Triplea: UnitScroller ConcurrentModificationException

Created on 24 Jan 2020  路  10Comments  路  Source: triplea-game/triplea

How can the problem be recreated?

  • Unknown
  • Observed during an AI vs AI game with the action panel side bar collapsed
java.util.ConcurrentModificationException
    at java.base/java.util.ArrayList$ArrayListSpliterator.forEachRemaining(ArrayList.java:1660)
    at java.base/java.util.stream.AbstractPipeline.copyInto(AbstractPipeline.java:484)
    at java.base/java.util.stream.AbstractPipeline.wrapAndCopyInto(AbstractPipeline.java:474)
    at java.base/java.util.stream.ReduceOps$ReduceOp.evaluateSequential(ReduceOps.java:913)
    at java.base/java.util.stream.AbstractPipeline.evaluate(AbstractPipeline.java:234)
    at java.base/java.util.stream.ReferencePipeline.collect(ReferencePipeline.java:578)
    at org.triplea.java.collections.CollectionUtils.getMatches(CollectionUtils.java:44)
    at games.strategy.engine.data.UnitCollection.getMatches(UnitCollection.java:192)
    at games.strategy.triplea.ui.unit.scroller.UnitScrollerModel.getMoveableUnits(UnitScrollerModel.java:34)
    at games.strategy.triplea.ui.unit.scroller.UnitScroller.lambda$drawUnitAvatarPane$4(UnitScroller.java:167)

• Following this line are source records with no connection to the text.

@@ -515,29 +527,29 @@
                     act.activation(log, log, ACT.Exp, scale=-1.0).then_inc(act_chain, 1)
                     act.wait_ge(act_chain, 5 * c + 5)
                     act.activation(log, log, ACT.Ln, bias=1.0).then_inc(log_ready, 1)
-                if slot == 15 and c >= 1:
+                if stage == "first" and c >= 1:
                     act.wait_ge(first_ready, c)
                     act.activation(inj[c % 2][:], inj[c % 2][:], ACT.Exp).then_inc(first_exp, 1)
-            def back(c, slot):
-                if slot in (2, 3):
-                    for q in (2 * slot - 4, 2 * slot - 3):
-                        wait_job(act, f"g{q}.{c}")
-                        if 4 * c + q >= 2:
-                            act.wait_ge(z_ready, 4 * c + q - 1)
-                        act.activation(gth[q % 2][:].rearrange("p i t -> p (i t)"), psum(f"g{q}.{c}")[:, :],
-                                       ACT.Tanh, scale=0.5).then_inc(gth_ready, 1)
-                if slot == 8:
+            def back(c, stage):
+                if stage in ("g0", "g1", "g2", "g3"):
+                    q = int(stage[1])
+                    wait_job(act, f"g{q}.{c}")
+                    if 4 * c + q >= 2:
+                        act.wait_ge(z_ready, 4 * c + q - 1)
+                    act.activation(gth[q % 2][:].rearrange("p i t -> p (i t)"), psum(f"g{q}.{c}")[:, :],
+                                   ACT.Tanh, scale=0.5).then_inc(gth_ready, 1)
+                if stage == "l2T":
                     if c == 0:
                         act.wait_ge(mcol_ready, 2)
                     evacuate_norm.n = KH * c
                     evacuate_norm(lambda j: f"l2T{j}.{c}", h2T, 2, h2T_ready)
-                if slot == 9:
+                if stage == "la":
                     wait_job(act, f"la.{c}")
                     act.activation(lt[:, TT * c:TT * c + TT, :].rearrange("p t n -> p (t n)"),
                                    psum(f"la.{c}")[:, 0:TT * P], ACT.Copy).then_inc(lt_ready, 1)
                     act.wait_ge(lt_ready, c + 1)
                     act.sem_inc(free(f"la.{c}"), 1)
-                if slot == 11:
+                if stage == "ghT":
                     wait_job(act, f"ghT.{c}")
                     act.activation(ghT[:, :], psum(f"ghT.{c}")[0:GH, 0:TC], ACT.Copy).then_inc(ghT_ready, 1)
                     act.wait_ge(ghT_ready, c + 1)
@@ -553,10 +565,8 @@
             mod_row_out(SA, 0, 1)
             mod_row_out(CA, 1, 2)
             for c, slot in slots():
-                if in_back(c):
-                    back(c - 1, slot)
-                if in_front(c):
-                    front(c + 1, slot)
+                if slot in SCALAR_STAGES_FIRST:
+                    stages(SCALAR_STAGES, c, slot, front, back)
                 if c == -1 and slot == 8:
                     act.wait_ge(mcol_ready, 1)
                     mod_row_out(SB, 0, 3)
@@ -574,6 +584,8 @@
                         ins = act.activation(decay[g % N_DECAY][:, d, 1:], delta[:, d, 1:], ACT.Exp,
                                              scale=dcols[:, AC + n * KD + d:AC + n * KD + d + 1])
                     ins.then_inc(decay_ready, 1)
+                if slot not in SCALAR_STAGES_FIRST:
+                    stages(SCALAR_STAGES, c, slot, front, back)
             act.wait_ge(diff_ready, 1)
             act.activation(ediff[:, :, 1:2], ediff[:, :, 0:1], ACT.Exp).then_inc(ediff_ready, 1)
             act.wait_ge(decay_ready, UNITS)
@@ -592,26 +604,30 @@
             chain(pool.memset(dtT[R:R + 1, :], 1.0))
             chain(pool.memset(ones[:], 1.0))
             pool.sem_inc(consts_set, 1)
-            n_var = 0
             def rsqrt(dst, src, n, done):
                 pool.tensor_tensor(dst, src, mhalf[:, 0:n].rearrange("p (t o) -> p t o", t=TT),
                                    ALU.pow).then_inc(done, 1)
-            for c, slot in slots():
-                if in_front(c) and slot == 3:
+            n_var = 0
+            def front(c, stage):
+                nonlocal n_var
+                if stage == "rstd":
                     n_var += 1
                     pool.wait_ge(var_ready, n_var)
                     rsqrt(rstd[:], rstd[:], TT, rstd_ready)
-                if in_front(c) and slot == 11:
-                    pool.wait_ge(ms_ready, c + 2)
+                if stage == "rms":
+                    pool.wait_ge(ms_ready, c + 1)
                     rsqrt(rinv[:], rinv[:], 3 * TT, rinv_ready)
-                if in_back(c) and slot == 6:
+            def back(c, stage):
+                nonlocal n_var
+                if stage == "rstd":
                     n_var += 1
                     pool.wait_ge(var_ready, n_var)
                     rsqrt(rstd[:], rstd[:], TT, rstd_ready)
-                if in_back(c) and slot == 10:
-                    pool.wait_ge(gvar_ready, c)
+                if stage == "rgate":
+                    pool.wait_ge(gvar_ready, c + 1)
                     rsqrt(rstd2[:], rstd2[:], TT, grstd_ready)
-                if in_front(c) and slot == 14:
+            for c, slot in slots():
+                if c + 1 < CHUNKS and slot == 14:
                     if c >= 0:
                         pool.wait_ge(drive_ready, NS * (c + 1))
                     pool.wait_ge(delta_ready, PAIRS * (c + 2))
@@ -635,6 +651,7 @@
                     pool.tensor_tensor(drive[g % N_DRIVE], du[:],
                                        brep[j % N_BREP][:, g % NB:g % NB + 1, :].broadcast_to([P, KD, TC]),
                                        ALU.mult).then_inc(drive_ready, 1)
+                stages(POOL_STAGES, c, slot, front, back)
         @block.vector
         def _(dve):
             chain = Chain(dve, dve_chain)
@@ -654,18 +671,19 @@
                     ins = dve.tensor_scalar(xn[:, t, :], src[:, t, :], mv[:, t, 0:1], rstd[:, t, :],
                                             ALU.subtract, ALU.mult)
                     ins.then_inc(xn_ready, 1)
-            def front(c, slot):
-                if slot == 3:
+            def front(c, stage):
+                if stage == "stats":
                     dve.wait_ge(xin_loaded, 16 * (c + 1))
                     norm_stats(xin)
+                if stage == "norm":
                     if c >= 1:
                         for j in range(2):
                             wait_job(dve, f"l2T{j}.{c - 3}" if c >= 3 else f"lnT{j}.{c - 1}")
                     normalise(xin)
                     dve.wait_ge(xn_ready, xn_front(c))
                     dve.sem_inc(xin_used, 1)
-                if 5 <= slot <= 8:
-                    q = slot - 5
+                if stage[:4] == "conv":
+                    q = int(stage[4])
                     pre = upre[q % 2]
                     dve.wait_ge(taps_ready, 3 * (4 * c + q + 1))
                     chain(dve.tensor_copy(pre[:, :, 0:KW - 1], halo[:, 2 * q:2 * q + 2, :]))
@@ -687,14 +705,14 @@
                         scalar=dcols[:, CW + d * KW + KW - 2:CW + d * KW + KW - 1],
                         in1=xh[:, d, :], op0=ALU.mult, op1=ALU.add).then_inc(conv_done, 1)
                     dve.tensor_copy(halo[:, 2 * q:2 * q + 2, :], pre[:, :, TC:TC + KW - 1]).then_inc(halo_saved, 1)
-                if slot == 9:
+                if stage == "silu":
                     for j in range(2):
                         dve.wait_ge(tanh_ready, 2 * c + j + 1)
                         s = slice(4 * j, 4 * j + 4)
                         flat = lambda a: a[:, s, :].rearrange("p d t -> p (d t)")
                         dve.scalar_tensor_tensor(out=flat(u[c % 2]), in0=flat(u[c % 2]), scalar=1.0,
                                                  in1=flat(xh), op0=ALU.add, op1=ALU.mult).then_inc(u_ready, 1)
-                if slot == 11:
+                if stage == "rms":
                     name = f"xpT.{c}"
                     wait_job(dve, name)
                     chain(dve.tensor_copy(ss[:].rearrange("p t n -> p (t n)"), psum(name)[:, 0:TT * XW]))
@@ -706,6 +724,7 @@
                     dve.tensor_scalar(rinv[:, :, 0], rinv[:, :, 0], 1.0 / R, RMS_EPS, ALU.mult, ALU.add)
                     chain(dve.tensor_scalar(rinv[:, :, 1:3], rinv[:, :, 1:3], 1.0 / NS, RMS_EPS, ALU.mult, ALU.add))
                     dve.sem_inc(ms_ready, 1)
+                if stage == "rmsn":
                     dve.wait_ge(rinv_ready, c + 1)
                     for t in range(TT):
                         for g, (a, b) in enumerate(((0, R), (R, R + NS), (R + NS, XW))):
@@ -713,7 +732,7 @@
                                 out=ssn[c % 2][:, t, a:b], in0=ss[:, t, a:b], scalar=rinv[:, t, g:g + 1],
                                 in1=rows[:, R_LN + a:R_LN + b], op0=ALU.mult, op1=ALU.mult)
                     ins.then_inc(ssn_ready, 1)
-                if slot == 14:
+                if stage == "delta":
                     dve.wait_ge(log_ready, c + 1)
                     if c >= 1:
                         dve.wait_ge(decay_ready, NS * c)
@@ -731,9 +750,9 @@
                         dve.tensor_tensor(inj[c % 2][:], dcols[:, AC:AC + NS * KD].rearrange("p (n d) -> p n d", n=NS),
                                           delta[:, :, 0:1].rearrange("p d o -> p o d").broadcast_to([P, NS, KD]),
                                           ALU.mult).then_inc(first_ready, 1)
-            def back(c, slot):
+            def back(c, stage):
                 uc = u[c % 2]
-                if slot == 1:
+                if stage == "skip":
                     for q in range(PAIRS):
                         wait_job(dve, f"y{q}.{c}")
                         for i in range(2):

When the problem is fixed, what should have happened instead?

  • No error message

Which Engine Version are you using?

e8379e10091463f0832265b814a1886e67ac4ad8

Problem

All 10 comments

I can confirm that I just saw this error as well during an all AI game on revised.

I apologize if this is off-topic, but does the engine have good handling reg. concurrency? Such that the game state is not read or written to concurrently by the AI, the game step, the UI, etc.? And maybe also always establishes a "happens-before" relationship as needed? If this comment is off-topic and/or other, please delete this comment.

EDIT: Concurrency tends to be a tricky topic which trips up many/most new as well as experienced developers in my experience, for multiple different good reasons. I believe I have more experience, understanding and knowledge of it than most reg. multiple aspects, at least reg. the JVM, though I don't have much opportunity to contribute to the engine at the moment. I might be able to offer some minor advice or suggestions if you would like it, however.

There was recently this pull request which might be related to this issue, though I haven't looked into it:
https://github.com/triplea-game/triplea/commit/65cf02c9a5d23a68615d2edf71b1dfa867d487f6#diff-2fb707b9c3af7d3afbc2ebc9ad9bf7b0

@MelvinWM Generally, yes. As the game data has a read/write lock that can be used to avoid concurrency issues. I actually think I saw this error happen even before that PR, its just that the issue that PR fixed happen way more frequently than this error.

(note that I made an edit to one of my comments).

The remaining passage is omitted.